In one embodiment, the wearing member 10 is a waistband structure, the wearing member 10 can be conveniently worn between the waist of a demonstrator, the handle 601 is provided with an elastic band in a ring shape, and the elastic band is designed to conveniently fasten the manual switch 60 in the hand, so that the manual switch 60 is more hidden.

In the description of the present invention, numerous specific details are set forth. It is understood, however, that embodiments of the invention may be practiced without these specific details. In some instances, well-known methods, structures and techniques have not been shown in detail in order not to obscure an understanding of this description.

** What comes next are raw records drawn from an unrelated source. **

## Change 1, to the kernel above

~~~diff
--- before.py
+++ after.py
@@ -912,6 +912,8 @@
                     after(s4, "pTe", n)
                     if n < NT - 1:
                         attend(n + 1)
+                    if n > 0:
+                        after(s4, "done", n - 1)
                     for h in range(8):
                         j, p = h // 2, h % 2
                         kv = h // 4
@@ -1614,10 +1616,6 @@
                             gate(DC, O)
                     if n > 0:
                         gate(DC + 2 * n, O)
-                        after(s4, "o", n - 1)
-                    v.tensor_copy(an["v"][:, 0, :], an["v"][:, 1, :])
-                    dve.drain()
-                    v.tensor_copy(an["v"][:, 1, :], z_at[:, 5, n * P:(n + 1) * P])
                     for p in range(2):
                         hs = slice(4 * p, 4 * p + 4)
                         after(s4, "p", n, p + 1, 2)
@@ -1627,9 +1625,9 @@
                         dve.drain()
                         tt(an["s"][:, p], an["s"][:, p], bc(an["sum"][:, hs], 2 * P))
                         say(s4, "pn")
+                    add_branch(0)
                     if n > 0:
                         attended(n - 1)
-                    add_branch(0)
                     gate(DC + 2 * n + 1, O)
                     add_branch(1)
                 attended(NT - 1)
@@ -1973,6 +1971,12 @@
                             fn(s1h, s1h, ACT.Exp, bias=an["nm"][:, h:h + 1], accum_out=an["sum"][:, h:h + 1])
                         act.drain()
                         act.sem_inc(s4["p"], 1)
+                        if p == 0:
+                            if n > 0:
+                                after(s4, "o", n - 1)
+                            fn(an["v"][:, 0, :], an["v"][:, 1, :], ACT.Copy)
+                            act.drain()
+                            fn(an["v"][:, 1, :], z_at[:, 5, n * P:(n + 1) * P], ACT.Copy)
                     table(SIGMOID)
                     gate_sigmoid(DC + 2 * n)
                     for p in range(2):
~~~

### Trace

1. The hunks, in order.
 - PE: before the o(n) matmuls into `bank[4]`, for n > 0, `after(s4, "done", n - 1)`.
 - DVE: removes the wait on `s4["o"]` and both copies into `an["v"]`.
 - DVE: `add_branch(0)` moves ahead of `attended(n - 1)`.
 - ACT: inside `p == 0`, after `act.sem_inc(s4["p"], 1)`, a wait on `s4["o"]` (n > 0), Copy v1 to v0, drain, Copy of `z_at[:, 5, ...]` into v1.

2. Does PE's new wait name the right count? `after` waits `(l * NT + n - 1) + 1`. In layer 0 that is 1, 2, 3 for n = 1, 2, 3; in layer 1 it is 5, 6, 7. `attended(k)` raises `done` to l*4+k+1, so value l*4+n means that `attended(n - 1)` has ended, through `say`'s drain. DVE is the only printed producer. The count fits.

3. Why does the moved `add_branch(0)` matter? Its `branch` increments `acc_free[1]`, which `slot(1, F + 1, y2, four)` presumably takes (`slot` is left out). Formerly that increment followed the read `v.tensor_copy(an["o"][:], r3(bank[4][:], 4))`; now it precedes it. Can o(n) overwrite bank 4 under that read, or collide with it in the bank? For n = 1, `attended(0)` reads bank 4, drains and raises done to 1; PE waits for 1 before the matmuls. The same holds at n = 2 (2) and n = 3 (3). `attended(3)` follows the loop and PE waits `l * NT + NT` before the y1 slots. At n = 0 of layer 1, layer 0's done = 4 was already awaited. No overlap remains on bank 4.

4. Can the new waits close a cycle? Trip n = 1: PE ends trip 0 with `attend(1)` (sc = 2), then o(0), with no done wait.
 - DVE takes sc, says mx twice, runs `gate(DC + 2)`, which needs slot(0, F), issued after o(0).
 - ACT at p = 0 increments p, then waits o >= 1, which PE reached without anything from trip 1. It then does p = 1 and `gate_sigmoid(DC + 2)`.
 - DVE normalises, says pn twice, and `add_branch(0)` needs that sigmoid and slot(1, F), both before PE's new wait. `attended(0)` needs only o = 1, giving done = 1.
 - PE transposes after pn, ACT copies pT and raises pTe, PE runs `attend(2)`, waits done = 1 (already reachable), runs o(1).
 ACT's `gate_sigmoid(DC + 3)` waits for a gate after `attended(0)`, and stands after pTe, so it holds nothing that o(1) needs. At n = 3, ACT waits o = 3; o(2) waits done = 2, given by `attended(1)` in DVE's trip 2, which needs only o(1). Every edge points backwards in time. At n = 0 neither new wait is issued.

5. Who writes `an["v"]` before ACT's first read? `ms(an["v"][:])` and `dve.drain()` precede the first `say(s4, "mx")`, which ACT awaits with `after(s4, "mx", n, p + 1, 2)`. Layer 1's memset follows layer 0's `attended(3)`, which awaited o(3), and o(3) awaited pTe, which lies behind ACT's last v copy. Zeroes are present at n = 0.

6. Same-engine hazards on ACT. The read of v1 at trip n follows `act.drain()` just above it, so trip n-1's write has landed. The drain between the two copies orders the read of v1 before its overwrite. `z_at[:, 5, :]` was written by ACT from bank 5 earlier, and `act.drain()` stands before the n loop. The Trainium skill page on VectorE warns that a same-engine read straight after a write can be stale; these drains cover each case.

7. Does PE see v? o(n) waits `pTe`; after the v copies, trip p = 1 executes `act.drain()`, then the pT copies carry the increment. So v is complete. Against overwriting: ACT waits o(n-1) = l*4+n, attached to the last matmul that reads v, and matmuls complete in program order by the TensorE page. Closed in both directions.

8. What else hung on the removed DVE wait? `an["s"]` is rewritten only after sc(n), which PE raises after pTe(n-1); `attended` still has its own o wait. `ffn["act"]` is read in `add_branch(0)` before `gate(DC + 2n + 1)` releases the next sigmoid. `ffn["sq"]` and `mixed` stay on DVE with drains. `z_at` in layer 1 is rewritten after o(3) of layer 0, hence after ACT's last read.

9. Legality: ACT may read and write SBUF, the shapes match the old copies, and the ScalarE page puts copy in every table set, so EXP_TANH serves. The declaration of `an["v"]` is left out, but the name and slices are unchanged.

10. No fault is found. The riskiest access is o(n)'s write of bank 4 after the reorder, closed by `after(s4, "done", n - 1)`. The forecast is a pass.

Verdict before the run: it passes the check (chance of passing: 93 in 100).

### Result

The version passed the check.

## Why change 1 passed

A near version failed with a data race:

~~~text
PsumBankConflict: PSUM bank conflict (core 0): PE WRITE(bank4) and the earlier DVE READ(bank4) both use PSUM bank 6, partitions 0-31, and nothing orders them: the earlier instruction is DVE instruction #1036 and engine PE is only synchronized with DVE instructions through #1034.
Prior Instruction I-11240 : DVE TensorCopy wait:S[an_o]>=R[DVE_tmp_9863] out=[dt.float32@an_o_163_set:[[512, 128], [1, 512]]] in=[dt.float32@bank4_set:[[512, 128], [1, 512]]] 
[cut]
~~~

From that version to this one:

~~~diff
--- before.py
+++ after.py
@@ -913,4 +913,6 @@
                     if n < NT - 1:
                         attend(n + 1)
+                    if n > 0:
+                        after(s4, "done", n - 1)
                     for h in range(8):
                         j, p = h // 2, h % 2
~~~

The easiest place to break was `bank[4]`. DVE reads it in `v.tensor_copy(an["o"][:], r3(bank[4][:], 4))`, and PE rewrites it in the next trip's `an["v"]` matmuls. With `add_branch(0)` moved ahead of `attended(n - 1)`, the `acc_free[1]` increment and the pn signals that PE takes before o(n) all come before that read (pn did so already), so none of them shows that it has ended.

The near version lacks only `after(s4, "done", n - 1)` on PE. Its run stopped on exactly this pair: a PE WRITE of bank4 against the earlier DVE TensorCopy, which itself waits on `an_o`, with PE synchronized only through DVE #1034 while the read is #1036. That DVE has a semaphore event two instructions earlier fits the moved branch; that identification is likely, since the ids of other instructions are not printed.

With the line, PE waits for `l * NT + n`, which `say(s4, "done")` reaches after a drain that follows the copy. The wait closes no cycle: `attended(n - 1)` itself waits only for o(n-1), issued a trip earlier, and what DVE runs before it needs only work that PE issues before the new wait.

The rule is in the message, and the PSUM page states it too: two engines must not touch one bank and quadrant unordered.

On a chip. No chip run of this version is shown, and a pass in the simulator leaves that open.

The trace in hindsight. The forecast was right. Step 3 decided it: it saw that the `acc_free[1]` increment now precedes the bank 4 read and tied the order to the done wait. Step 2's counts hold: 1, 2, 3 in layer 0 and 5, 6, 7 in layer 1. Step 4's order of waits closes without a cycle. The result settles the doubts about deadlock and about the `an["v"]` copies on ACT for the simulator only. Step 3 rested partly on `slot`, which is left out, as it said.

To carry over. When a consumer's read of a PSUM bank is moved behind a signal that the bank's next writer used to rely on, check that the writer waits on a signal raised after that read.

Finally, it should be noted that: the above embodiments are only used to illustrate the technical solution of the present invention, and not to limit the same; while the invention has been described in detail and with reference to the foregoing embodiments, it will be understood by those skilled in the art that: the technical solutions described in the foregoing embodiments may still be modified, or some or all of the technical features may be equivalently replaced; such modifications and substitutions do not depart from the spirit and scope of the present invention, and they should be construed as being included in the following claims and description.